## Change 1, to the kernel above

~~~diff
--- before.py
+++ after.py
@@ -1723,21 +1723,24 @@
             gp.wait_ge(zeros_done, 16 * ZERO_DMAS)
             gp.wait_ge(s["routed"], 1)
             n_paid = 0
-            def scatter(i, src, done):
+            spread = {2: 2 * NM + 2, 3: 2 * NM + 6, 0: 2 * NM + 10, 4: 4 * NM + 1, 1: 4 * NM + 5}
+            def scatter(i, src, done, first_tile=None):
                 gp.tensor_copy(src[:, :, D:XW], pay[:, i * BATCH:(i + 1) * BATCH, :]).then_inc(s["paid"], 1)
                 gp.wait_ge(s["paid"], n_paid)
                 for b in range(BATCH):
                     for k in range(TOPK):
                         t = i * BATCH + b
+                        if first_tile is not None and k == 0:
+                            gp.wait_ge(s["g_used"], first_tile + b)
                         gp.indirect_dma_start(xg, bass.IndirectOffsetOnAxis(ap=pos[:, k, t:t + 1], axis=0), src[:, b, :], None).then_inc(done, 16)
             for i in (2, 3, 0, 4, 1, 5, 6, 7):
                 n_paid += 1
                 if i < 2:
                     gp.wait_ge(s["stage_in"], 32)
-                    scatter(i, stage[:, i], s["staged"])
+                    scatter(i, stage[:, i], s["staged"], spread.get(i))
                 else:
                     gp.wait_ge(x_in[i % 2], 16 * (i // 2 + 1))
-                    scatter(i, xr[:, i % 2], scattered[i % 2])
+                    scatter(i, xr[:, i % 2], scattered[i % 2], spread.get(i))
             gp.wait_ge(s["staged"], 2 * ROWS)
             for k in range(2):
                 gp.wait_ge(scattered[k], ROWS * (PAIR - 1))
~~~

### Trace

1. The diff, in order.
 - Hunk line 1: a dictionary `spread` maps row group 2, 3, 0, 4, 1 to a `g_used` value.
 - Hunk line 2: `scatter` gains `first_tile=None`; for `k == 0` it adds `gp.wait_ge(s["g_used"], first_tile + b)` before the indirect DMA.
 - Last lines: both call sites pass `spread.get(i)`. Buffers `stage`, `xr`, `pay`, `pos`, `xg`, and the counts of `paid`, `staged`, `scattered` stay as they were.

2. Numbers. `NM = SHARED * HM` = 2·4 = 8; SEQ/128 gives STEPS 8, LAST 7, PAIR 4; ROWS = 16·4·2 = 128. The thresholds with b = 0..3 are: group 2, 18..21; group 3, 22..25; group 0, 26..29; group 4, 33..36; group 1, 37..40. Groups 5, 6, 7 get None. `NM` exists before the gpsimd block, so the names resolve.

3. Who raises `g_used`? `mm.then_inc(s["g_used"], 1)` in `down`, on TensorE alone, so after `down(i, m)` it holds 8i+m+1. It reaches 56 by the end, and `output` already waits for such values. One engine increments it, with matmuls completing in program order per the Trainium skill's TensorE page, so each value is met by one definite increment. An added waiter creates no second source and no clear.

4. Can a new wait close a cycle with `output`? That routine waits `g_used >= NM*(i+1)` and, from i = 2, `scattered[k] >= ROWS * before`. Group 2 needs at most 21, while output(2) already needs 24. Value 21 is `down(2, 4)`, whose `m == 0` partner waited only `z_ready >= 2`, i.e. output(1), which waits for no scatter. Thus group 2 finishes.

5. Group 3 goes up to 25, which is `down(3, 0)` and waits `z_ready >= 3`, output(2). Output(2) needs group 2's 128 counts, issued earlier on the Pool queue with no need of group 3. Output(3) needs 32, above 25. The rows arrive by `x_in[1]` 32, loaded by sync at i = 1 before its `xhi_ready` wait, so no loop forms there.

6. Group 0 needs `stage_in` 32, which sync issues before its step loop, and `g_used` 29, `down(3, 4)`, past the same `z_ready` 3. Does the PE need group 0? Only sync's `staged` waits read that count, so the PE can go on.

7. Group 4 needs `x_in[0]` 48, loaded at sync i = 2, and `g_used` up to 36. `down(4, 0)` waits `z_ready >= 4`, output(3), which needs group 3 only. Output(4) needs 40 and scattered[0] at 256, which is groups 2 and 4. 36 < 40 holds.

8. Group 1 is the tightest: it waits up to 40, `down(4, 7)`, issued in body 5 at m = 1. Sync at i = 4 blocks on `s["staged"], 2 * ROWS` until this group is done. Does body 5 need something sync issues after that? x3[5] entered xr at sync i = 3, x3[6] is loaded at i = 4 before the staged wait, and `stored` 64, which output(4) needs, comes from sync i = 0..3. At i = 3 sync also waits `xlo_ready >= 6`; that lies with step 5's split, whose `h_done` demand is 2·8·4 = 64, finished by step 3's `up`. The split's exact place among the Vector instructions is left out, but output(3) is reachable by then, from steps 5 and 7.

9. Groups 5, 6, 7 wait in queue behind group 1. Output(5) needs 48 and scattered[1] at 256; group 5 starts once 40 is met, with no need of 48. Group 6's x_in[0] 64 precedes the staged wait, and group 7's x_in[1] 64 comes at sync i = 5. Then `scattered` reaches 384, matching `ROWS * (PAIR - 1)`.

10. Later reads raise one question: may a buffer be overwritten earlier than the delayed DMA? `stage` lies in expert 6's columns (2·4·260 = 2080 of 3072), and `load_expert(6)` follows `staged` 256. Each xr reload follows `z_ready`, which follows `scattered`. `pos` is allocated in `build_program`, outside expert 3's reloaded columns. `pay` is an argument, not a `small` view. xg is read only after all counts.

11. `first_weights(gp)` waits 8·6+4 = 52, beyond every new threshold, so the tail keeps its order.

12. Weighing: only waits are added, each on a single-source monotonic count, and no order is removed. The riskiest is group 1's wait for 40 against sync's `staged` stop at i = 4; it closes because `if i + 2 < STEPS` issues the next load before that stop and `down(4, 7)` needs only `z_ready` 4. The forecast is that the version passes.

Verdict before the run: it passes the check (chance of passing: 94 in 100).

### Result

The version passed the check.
+ + + +
• PROBLEM DETAILS: Check the listing above for lines containing the string "added", and copy each one.

• OUTPUT FOR THIS TASK:
3. Who raises `g_used`? `mm.then_inc(s["g_used"], 1)` in `down`, on TensorE alone, so after `down(i, m)` it holds 8i+m+1. It reaches 56 by the end, and `output` already waits for such values. One engine increments it, with matmuls completing in program order per the Trainium skill's TensorE page, so each value is met by one definite increment. An added waiter creates no second source and no clear.
12. Weighing: only waits are added, each on a single-source monotonic count, and no order is removed. The riskiest is group 1's wait for 40 against sync's `staged` stop at i = 4; it closes because `if i + 2 < STEPS` issues the next load before that stop and `down(4, 7)` needs only `z_ready` 4. The forecast is that the version passes.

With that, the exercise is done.